* Task instructions:
The response must contain every line of the records that follow, duplicated exactly.

++++ Exercise material ++++

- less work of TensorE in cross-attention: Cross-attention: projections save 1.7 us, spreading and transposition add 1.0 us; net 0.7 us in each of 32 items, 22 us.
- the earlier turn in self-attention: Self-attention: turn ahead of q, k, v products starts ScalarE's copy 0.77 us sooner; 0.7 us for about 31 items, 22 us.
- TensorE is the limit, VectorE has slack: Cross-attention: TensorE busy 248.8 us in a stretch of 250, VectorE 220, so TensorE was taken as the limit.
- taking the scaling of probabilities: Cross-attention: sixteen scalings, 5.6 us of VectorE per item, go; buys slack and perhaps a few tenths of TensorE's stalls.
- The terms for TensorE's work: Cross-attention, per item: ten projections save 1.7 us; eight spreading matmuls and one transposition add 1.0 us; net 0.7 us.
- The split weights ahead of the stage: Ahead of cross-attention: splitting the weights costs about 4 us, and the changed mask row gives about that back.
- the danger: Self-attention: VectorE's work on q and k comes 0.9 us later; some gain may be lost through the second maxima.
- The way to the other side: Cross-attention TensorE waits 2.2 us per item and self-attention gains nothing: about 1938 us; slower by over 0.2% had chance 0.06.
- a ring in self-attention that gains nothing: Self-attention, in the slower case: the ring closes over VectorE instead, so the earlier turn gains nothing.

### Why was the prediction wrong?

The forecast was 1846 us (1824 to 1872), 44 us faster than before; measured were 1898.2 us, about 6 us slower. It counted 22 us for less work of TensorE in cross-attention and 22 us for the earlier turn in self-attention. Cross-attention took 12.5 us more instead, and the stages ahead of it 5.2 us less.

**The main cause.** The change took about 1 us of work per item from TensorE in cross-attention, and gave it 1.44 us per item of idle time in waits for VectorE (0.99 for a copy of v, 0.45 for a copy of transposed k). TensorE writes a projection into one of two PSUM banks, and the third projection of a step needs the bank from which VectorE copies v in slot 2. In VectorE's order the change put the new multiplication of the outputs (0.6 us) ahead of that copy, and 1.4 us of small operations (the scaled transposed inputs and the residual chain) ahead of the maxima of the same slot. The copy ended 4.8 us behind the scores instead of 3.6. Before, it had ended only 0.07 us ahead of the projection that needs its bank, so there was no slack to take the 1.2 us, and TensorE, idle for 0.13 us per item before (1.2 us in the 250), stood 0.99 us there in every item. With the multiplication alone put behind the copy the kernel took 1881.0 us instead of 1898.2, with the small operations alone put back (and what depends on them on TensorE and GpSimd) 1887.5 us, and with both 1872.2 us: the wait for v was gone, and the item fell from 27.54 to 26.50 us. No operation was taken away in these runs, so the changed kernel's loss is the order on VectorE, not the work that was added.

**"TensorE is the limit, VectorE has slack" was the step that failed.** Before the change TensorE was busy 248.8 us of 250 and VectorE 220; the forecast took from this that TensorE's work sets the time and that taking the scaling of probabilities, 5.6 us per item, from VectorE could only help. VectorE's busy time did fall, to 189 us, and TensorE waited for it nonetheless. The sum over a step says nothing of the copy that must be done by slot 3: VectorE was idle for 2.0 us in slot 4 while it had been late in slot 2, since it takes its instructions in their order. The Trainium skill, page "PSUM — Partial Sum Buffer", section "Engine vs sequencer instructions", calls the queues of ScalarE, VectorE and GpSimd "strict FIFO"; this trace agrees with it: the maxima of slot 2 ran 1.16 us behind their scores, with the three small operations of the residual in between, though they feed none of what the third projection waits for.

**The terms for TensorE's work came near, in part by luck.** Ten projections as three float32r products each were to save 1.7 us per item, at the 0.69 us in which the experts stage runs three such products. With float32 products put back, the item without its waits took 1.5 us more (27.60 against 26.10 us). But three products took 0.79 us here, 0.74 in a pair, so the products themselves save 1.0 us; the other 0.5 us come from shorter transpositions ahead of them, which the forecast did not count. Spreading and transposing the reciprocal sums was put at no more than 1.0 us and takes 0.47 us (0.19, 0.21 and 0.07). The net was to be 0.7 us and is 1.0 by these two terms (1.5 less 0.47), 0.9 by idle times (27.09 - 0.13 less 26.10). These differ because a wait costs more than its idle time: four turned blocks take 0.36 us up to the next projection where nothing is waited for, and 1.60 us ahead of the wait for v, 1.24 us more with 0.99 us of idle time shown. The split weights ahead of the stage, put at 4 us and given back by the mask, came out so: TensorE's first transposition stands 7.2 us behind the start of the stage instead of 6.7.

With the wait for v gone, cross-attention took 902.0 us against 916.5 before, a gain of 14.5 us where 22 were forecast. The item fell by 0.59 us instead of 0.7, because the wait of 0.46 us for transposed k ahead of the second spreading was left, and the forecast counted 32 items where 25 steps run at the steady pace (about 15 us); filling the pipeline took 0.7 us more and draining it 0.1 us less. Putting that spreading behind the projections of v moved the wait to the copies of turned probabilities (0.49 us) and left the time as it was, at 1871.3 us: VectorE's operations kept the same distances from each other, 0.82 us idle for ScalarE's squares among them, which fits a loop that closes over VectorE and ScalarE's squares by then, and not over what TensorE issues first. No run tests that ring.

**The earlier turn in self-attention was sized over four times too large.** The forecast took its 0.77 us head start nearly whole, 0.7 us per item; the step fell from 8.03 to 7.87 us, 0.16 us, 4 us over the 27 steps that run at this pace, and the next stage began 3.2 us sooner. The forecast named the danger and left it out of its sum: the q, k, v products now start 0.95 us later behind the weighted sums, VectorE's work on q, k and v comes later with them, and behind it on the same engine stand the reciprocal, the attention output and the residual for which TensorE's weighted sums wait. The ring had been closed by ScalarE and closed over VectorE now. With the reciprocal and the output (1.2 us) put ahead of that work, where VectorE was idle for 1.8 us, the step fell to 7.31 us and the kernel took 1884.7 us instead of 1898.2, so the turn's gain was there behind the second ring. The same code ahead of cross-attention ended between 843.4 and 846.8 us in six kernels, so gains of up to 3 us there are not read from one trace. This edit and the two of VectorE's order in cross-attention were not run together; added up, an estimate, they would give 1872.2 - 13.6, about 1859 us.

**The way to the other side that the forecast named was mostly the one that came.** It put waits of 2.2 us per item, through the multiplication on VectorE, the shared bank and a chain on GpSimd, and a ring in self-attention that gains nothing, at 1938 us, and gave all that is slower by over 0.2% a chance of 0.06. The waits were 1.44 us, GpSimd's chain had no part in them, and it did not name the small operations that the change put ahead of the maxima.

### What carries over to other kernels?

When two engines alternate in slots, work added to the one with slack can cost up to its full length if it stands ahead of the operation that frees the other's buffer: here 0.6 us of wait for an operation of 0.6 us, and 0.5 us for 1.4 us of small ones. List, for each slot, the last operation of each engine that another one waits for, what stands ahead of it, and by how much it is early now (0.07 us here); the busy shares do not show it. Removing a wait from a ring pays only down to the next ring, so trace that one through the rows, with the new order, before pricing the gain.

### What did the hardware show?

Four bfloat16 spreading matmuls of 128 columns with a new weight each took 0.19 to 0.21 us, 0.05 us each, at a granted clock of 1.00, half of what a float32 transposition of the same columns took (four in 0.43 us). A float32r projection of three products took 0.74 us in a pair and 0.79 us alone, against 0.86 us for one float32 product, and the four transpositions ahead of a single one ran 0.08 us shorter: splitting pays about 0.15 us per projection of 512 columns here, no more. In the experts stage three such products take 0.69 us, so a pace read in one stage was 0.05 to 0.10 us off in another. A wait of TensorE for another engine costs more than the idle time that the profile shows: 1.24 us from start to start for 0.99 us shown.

++++

* Output for this exercise:
- less work of TensorE in cross-attention: Cross-attention: projections save 1.7 us, spreading and transposition add 1.0 us; net 0.7 us in each of 32 items, 22 us.
- the earlier turn in self-attention: Self-attention: turn ahead of q, k, v products starts ScalarE's copy 0.77 us sooner; 0.7 us for about 31 items, 22 us.
- TensorE is the limit, VectorE has slack: Cross-attention: TensorE busy 248.8 us in a stretch of 250, VectorE 220, so TensorE was taken as the limit.
- taking the scaling of probabilities: Cross-attention: sixteen scalings, 5.6 us of VectorE per item, go; buys slack and perhaps a few tenths of TensorE's stalls.
- The terms for TensorE's work: Cross-attention, per item: ten projections save 1.7 us; eight spreading matmuls and one transposition add 1.0 us; net 0.7 us.
- The split weights ahead of the stage: Ahead of cross-attention: splitting the weights costs about 4 us, and the changed mask row gives about that back.
- the danger: Self-attention: VectorE's work on q and k comes 0.9 us later; some gain may be lost through the second maxima.
- The way to the other side: Cross-attention TensorE waits 2.2 us per item and self-attention gains nothing: about 1938 us; slower by over 0.2% had chance 0.06.
- a ring in self-attention that gains nothing: Self-attention, in the slower case: the ring closes over VectorE instead, so the earlier turn gains nothing.

### Why was the prediction wrong?

The forecast was 1846 us (1824 to 1872), 44 us faster than before; measured were 1898.2 us, about 6 us slower. It counted 22 us for less work of TensorE in cross-attention and 22 us for the earlier turn in self-attention. Cross-attention took 12.5 us more instead, and the stages ahead of it 5.2 us less.

**The main cause.** The change took about 1 us of work per item from TensorE in cross-attention, and gave it 1.44 us per item of idle time in waits for VectorE (0.99 for a copy of v, 0.45 for a copy of transposed k). TensorE writes a projection into one of two PSUM banks, and the third projection of a step needs the bank from which VectorE copies v in slot 2. In VectorE's order the change put the new multiplication of the outputs (0.6 us) ahead of that copy, and 1.4 us of small operations (the scaled transposed inputs and the residual chain) ahead of the maxima of the same slot. The copy ended 4.8 us behind the scores instead of 3.6. Before, it had ended only 0.07 us ahead of the projection that needs its bank, so there was no slack to take the 1.2 us, and TensorE, idle for 0.13 us per item before (1.2 us in the 250), stood 0.99 us there in every item. With the multiplication alone put behind the copy the kernel took 1881.0 us instead of 1898.2, with the small operations alone put back (and what depends on them on TensorE and GpSimd) 1887.5 us, and with both 1872.2 us: the wait for v was gone, and the item fell from 27.54 to 26.50 us. No operation was taken away in these runs, so the changed kernel's loss is the order on VectorE, not the work that was added.

**"TensorE is the limit, VectorE has slack" was the step that failed.** Before the change TensorE was busy 248.8 us of 250 and VectorE 220; the forecast took from this that TensorE's work sets the time and that taking the scaling of probabilities, 5.6 us per item, from VectorE could only help. VectorE's busy time did fall, to 189 us, and TensorE waited for it nonetheless. The sum over a step says nothing of the copy that must be done by slot 3: VectorE was idle for 2.0 us in slot 4 while it had been late in slot 2, since it takes its instructions in their order. The Trainium skill, page "PSUM — Partial Sum Buffer", section "Engine vs sequencer instructions", calls the queues of ScalarE, VectorE and GpSimd "strict FIFO"; this trace agrees with it: the maxima of slot 2 ran 1.16 us behind their scores, with the three small operations of the residual in between, though they feed none of what the third projection waits for.

**The terms for TensorE's work came near, in part by luck.** Ten projections as three float32r products each were to save 1.7 us per item, at the 0.69 us in which the experts stage runs three such products. With float32 products put back, the item without its waits took 1.5 us more (27.60 against 26.10 us). But three products took 0.79 us here, 0.74 in a pair, so the products themselves save 1.0 us; the other 0.5 us come from shorter transpositions ahead of them, which the forecast did not count. Spreading and transposing the reciprocal sums was put at no more than 1.0 us and takes 0.47 us (0.19, 0.21 and 0.07). The net was to be 0.7 us and is 1.0 by these two terms (1.5 less 0.47), 0.9 by idle times (27.09 - 0.13 less 26.10). These differ because a wait costs more than its idle time: four turned blocks take 0.36 us up to the next projection where nothing is waited for, and 1.60 us ahead of the wait for v, 1.24 us more with 0.99 us of idle time shown. The split weights ahead of the stage, put at 4 us and given back by the mask, came out so: TensorE's first transposition stands 7.2 us behind the start of the stage instead of 6.7.

With the wait for v gone, cross-attention took 902.0 us against 916.5 before, a gain of 14.5 us where 22 were forecast. The item fell by 0.59 us instead of 0.7, because the wait of 0.46 us for transposed k ahead of the second spreading was left, and the forecast counted 32 items where 25 steps run at the steady pace (about 15 us); filling the pipeline took 0.7 us more and draining it 0.1 us less. Putting that spreading behind the projections of v moved the wait to the copies of turned probabilities (0.49 us) and left the time as it was, at 1871.3 us: VectorE's operations kept the same distances from each other, 0.82 us idle for ScalarE's squares among them, which fits a loop that closes over VectorE and ScalarE's squares by then, and not over what TensorE issues first. No run tests that ring.

**The earlier turn in self-attention was sized over four times too large.** The forecast took its 0.77 us head start nearly whole, 0.7 us per item; the step fell from 8.03 to 7.87 us, 0.16 us, 4 us over the 27 steps that run at this pace, and the next stage began 3.2 us sooner. The forecast named the danger and left it out of its sum: the q, k, v products now start 0.95 us later behind the weighted sums, VectorE's work on q, k and v comes later with them, and behind it on the same engine stand the reciprocal, the attention output and the residual for which TensorE's weighted sums wait. The ring had been closed by ScalarE and closed over VectorE now. With the reciprocal and the output (1.2 us) put ahead of that work, where VectorE was idle for 1.8 us, the step fell to 7.31 us and the kernel took 1884.7 us instead of 1898.2, so the turn's gain was there behind the second ring. The same code ahead of cross-attention ended between 843.4 and 846.8 us in six kernels, so gains of up to 3 us there are not read from one trace. This edit and the two of VectorE's order in cross-attention were not run together; added up, an estimate, they would give 1872.2 - 13.6, about 1859 us.

**The way to the other side that the forecast named was mostly the one that came.** It put waits of 2.2 us per item, through the multiplication on VectorE, the shared bank and a chain on GpSimd, and a ring in self-attention that gains nothing, at 1938 us, and gave all that is slower by over 0.2% a chance of 0.06. The waits were 1.44 us, GpSimd's chain had no part in them, and it did not name the small operations that the change put ahead of the maxima.

### What carries over to other kernels?

When two engines alternate in slots, work added to the one with slack can cost up to its full length if it stands ahead of the operation that frees the other's buffer: here 0.6 us of wait for an operation of 0.6 us, and 0.5 us for 1.4 us of small ones. List, for each slot, the last operation of each engine that another one waits for, what stands ahead of it, and by how much it is early now (0.07 us here); the busy shares do not show it. Removing a wait from a ring pays only down to the next ring, so trace that one through the rows, with the new order, before pricing the gain.

### What did the hardware show?

Four bfloat16 spreading matmuls of 128 columns with a new weight each took 0.19 to 0.21 us, 0.05 us each, at a granted clock of 1.00, half of what a float32 transposition of the same columns took (four in 0.43 us). A float32r projection of three products took 0.74 us in a pair and 0.79 us alone, against 0.86 us for one float32 product, and the four transpositions ahead of a single one ran 0.08 us shorter: splitting pays about 0.15 us per projection of 512 columns here, no more. In the experts stage three such products take 0.69 us, so a pace read in one stage was 0.05 to 0.10 us off in another. A wait of TensorE for another engine costs more than the idle time that the profile shows: 1.24 us from start to start for 0.99 us shown.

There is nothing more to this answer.